Why care about prompt optimization at all?

Prompt optimization is a way to squeeze out better performance from your agent, before moving on to more complicated methods like running reinforcement learning.

If you’re already running evals, you’re probably hitting a familiar wall: you’ve picked a solid model, you’ve got a decent eval suite, and have done a couple of rounds of prompt engineering. And then the curve just… flattens.

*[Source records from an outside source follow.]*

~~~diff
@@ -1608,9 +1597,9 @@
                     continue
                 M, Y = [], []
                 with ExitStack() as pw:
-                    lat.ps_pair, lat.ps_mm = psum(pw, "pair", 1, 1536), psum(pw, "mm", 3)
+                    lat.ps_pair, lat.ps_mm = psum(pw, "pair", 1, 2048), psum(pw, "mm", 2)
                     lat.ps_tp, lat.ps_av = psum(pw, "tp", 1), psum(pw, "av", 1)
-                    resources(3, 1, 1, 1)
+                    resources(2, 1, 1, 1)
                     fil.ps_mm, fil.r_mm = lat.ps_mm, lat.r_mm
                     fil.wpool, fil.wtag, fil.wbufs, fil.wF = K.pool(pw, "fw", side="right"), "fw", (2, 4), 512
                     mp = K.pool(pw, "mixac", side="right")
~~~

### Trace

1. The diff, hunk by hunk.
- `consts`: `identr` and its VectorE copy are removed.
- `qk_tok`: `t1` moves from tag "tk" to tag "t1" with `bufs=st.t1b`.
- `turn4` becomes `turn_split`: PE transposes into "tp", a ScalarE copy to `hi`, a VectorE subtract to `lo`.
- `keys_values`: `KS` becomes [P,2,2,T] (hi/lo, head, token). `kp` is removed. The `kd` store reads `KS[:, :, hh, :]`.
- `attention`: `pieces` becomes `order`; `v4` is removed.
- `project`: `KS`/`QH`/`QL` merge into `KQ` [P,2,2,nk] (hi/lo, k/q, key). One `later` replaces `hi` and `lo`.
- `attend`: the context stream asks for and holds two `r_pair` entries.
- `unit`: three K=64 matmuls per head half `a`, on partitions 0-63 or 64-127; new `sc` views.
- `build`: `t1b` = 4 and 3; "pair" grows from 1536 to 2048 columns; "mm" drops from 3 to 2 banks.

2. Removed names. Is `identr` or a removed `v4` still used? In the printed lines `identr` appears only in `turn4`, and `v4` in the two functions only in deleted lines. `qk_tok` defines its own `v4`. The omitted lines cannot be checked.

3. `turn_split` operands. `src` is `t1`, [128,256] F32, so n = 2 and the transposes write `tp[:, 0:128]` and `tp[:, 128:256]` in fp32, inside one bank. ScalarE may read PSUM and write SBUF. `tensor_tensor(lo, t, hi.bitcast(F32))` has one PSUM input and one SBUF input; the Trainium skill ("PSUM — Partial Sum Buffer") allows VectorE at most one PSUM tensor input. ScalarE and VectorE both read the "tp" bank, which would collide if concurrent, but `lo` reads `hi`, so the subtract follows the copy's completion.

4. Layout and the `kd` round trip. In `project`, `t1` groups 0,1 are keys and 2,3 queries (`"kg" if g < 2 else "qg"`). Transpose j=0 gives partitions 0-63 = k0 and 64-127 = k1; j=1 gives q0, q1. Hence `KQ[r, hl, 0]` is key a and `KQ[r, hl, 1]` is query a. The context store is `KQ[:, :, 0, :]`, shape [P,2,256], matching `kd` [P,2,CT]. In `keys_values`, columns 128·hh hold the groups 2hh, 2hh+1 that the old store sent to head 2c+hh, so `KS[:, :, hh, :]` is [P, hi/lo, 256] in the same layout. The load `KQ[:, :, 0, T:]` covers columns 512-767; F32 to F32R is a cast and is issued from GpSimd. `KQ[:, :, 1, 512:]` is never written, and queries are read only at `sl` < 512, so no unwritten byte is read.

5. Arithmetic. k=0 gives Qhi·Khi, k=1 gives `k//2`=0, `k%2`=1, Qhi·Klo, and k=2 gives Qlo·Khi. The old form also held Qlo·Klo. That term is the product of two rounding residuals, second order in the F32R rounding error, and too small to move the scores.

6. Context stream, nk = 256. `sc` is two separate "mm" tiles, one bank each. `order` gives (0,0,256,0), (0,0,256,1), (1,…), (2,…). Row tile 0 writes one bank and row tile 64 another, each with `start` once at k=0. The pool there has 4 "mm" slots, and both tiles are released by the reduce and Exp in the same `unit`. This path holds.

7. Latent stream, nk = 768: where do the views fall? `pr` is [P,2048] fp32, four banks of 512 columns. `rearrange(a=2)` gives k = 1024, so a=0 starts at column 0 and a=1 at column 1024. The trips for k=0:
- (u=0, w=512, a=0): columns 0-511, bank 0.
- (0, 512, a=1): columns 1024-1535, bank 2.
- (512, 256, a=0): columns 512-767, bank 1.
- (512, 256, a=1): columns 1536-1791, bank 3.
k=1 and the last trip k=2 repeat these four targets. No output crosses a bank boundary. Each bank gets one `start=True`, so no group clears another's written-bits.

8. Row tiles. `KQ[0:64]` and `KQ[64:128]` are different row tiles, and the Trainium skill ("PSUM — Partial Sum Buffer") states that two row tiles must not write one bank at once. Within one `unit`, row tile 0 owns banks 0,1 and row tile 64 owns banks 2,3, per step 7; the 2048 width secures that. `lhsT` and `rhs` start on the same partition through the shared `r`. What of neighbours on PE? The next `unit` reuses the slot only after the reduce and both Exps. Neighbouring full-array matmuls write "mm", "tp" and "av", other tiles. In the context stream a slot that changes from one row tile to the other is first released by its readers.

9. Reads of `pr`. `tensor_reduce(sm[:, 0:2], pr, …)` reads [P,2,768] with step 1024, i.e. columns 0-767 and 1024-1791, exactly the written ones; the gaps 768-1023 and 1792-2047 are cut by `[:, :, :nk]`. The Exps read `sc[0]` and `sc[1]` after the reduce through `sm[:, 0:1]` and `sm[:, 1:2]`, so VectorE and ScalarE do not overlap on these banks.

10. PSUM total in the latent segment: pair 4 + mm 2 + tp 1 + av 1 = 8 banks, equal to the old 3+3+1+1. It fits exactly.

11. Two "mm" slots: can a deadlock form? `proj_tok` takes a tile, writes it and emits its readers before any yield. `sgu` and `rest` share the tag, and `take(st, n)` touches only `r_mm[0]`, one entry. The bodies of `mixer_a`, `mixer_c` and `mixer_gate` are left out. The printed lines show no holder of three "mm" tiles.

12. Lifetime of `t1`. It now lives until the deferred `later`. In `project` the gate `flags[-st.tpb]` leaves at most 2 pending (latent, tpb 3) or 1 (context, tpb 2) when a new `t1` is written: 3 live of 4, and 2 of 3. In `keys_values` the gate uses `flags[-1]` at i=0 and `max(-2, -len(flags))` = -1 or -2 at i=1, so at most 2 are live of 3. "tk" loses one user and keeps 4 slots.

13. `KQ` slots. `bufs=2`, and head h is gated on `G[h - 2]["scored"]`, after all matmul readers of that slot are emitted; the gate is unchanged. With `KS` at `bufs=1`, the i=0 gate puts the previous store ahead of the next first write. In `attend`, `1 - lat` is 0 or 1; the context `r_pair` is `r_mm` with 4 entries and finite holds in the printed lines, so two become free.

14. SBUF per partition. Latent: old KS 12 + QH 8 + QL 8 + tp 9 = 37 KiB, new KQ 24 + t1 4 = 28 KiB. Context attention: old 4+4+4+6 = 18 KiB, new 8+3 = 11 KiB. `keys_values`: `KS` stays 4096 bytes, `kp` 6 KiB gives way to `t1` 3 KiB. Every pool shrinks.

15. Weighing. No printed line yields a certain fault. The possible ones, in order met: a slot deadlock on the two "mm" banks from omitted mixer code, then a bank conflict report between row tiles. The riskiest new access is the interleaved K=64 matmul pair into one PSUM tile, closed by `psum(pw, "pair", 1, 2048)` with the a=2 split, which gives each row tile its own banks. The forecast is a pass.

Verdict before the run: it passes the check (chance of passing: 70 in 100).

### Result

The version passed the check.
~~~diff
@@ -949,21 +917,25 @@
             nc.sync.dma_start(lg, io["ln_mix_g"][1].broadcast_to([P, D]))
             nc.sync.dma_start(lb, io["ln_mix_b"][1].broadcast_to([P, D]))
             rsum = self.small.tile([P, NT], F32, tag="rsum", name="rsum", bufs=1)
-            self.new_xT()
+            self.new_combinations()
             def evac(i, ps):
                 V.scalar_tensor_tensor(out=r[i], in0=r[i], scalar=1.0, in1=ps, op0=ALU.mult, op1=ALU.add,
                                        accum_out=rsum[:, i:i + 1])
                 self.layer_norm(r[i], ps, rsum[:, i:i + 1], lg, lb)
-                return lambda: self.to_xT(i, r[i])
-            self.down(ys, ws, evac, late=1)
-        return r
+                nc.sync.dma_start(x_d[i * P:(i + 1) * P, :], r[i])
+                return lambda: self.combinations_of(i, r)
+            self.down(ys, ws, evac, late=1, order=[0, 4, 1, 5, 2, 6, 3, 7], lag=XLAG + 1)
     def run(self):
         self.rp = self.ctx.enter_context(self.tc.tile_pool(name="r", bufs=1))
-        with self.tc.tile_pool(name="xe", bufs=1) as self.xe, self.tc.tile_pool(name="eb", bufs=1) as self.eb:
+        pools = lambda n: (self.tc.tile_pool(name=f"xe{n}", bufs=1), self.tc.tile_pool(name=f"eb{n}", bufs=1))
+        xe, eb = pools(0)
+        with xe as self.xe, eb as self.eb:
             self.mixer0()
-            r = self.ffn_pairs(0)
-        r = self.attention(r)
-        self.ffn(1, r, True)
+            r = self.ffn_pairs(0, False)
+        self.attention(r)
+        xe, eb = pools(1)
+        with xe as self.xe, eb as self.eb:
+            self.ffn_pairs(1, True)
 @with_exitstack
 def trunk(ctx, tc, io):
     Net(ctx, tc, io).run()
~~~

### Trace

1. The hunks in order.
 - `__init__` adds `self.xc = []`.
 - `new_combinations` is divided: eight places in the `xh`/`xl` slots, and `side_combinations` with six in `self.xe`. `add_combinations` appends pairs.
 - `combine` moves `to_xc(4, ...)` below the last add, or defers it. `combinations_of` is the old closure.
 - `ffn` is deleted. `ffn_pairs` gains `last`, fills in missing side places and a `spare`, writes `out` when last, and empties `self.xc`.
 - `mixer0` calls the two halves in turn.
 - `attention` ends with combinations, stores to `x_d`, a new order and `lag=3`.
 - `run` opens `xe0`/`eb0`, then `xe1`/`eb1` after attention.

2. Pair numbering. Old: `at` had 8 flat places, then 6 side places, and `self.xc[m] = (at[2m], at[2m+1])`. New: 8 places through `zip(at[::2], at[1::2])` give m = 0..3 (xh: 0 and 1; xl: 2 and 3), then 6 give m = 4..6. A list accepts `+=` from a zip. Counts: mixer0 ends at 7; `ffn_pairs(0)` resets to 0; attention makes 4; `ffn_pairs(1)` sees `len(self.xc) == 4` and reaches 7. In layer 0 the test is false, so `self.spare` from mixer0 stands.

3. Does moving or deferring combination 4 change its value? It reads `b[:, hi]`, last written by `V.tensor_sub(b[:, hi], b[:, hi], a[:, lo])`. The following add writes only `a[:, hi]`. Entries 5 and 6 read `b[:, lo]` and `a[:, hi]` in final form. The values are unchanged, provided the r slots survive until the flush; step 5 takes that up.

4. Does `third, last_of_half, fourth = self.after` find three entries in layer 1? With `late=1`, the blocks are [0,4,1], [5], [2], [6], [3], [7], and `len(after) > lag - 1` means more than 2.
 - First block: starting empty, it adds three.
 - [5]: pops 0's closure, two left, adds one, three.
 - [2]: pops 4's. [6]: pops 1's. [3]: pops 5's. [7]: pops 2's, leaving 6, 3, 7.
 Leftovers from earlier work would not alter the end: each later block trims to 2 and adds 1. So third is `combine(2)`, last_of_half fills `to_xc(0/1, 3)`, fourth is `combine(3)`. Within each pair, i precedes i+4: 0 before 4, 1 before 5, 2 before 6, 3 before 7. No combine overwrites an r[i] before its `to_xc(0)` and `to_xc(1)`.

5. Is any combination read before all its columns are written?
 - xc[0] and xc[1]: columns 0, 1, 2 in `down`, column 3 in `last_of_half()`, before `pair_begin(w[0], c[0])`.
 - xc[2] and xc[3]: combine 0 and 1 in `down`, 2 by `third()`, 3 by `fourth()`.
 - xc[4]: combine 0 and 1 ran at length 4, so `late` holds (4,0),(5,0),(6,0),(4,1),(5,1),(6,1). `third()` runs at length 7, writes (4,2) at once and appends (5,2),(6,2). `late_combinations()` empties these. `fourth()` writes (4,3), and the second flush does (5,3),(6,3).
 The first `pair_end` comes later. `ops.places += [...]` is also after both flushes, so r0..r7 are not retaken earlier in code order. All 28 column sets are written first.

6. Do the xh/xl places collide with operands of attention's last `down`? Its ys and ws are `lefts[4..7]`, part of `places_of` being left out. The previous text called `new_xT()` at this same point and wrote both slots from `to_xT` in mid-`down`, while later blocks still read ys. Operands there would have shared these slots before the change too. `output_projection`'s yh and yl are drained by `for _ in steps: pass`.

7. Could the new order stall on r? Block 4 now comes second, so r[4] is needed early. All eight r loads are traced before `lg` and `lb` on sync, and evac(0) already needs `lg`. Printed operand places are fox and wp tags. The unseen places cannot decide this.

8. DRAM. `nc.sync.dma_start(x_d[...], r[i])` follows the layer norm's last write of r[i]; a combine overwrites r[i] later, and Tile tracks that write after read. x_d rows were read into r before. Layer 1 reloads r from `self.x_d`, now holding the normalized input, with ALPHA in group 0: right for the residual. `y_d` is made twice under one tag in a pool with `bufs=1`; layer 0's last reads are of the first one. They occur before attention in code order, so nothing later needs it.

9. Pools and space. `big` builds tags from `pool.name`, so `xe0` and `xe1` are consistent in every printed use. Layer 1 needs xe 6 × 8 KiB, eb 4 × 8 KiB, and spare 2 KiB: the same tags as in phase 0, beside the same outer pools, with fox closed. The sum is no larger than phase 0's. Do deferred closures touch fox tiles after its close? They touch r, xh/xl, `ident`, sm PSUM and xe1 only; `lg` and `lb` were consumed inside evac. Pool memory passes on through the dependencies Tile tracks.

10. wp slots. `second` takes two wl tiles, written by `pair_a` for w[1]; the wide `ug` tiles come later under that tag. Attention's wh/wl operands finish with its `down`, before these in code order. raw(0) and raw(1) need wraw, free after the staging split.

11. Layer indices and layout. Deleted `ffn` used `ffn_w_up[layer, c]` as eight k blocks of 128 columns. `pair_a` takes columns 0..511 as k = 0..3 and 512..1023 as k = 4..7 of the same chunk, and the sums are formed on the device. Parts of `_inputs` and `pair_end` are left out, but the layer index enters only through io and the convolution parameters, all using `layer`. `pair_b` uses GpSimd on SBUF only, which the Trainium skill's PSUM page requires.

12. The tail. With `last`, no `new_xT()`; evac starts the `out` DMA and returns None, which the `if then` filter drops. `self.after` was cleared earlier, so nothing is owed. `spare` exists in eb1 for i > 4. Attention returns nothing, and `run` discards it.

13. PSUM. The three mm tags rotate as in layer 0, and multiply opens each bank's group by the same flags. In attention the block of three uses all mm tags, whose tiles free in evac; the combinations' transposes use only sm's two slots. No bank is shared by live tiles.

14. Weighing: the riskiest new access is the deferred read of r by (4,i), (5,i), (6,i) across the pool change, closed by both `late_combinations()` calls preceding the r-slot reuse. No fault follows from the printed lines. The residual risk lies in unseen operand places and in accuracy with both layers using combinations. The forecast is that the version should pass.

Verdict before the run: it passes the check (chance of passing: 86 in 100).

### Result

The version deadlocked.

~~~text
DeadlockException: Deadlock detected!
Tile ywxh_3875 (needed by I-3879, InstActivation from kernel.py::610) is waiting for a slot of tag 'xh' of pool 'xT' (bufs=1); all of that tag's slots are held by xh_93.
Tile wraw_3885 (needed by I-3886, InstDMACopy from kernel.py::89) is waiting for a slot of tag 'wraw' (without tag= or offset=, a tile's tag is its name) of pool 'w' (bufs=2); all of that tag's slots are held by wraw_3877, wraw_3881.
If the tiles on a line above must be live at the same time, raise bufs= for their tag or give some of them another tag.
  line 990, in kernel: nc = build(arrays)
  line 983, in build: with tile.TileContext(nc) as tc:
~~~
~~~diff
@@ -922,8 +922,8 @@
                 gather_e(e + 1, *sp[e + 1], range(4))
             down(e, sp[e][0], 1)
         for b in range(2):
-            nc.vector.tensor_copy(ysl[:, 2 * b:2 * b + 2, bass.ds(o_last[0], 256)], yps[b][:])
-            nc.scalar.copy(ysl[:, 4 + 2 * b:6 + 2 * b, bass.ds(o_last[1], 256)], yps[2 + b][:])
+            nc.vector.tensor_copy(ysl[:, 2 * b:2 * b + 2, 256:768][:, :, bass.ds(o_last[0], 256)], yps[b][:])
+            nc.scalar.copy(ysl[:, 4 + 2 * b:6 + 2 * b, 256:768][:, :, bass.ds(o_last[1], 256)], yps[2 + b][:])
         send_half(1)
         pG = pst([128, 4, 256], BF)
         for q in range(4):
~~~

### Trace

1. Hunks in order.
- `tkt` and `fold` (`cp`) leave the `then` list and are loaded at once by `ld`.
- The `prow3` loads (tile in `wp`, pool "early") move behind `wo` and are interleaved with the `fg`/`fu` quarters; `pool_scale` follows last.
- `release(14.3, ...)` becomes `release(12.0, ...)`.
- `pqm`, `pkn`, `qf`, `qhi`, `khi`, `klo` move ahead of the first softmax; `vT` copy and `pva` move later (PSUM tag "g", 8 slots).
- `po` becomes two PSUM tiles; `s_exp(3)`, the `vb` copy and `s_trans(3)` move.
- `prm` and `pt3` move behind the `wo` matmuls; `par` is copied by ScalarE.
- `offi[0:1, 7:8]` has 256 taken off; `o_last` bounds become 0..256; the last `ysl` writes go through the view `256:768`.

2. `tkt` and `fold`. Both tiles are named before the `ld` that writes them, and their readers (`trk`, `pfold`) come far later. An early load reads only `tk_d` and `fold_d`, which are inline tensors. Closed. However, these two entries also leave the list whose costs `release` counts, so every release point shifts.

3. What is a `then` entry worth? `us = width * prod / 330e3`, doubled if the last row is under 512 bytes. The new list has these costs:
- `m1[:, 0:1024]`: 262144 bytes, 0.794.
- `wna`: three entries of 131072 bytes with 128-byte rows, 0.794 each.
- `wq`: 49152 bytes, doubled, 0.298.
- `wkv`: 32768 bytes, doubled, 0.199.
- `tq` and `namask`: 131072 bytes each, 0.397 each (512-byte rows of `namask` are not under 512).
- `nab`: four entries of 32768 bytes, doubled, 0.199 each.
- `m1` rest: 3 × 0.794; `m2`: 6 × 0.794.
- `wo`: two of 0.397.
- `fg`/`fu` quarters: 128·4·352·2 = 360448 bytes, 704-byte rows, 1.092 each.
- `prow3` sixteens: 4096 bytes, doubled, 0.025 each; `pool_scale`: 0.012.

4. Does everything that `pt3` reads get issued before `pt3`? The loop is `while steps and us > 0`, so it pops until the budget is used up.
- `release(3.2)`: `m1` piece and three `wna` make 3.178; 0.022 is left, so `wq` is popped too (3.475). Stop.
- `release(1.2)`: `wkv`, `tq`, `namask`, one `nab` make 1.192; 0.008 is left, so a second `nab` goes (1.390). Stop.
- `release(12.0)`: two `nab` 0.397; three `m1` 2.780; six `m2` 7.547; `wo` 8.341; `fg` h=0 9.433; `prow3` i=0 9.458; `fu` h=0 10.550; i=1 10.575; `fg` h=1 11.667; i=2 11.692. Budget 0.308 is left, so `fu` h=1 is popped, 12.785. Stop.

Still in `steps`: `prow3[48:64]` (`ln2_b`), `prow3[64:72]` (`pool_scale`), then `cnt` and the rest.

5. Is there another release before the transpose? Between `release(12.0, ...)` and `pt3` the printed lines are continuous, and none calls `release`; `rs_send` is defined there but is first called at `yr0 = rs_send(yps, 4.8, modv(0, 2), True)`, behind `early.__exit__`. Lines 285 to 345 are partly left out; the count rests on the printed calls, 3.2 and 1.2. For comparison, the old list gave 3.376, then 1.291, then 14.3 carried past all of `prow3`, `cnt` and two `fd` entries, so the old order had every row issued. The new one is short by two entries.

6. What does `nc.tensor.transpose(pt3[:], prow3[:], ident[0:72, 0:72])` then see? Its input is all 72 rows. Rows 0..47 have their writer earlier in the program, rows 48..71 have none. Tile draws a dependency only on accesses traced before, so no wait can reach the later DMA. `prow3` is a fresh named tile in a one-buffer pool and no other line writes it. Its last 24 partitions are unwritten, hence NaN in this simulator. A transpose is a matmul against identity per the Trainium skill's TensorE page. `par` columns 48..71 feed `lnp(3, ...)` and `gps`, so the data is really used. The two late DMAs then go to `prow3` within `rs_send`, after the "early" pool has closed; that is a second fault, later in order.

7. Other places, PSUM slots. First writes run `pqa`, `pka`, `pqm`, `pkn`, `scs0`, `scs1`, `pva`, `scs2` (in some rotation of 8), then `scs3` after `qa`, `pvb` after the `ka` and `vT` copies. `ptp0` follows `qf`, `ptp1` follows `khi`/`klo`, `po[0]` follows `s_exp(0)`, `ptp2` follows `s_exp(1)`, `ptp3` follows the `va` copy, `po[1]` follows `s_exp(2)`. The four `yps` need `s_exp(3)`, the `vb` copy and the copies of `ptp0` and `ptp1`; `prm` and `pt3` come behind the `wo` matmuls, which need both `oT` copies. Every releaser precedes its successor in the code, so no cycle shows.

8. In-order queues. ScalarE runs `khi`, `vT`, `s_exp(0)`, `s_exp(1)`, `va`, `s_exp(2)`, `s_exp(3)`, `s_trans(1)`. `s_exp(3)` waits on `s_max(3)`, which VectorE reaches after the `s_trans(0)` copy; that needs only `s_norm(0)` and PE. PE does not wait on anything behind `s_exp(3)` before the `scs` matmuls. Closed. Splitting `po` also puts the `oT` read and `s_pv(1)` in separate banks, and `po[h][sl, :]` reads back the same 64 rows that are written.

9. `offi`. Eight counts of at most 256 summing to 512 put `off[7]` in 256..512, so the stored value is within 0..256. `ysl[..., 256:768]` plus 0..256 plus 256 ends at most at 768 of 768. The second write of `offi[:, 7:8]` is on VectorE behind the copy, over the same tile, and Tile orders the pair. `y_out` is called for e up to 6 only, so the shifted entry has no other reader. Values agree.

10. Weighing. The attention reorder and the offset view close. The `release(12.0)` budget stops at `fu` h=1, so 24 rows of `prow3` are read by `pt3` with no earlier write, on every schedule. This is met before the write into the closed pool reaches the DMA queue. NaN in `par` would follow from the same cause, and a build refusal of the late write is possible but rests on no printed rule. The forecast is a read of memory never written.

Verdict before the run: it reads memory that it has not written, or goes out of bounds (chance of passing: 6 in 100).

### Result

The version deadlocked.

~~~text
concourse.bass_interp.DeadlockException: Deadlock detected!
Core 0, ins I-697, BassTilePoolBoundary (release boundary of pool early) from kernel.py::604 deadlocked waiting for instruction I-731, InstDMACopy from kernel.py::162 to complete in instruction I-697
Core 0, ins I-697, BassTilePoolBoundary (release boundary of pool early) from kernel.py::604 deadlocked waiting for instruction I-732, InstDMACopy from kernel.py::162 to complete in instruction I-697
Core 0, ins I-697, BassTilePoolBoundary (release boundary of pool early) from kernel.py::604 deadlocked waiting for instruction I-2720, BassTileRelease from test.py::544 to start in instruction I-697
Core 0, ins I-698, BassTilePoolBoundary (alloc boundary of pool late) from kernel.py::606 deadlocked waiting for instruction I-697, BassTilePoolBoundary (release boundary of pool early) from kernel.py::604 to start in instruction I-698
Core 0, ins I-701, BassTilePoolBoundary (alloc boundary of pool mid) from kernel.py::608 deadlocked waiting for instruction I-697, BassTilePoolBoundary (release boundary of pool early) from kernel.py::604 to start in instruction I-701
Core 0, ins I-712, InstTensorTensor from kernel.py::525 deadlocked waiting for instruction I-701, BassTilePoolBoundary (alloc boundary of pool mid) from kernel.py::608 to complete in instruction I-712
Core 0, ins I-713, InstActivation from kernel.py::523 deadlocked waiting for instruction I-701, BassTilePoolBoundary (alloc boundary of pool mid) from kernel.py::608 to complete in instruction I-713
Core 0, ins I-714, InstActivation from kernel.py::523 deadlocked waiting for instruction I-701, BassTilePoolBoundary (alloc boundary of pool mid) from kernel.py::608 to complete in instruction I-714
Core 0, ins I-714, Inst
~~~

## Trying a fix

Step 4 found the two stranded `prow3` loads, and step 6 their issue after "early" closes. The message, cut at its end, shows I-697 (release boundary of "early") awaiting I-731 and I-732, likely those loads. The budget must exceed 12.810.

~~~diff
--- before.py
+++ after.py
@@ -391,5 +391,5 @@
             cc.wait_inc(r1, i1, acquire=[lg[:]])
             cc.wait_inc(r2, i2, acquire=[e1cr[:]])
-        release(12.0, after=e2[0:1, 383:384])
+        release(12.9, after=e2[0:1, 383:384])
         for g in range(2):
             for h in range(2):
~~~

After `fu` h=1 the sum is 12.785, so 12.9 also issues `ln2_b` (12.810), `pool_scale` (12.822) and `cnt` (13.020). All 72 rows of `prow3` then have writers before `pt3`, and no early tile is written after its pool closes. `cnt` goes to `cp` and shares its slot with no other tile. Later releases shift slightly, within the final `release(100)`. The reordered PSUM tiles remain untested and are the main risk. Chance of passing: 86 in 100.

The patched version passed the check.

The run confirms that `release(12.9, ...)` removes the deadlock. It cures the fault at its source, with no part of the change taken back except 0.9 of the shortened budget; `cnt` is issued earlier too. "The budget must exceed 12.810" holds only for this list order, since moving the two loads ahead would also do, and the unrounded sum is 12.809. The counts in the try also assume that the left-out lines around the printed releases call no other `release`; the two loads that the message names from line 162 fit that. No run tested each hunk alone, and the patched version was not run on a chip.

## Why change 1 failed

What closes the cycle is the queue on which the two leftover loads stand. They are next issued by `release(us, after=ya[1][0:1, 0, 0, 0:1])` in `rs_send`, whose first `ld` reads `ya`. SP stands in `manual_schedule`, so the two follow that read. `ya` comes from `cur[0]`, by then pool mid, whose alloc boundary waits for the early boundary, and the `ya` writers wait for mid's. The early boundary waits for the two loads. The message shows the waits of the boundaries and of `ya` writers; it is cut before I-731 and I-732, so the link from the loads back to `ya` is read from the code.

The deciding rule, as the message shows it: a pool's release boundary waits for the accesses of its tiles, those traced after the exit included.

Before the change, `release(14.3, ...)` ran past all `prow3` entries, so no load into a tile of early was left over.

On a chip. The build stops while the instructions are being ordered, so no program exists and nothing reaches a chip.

Getting another 5–10 points of performance usually feels like it requires something heavy-weight: swap to a bigger (and more expensive) frontier model, fine-tune or run RLHF with new data, or accept that this is just how well it does.

Automatic prompt optimization gives you a cheaper, lower-friction option: use the evals you already have to automatically search for better prompts and improve performance, without changing models or running any training.


Real Case Study: Text2SQL Agent

We tried this method on a Text2SQL agent and saw the gains mentioned in model performance (+10% in test set accuracy).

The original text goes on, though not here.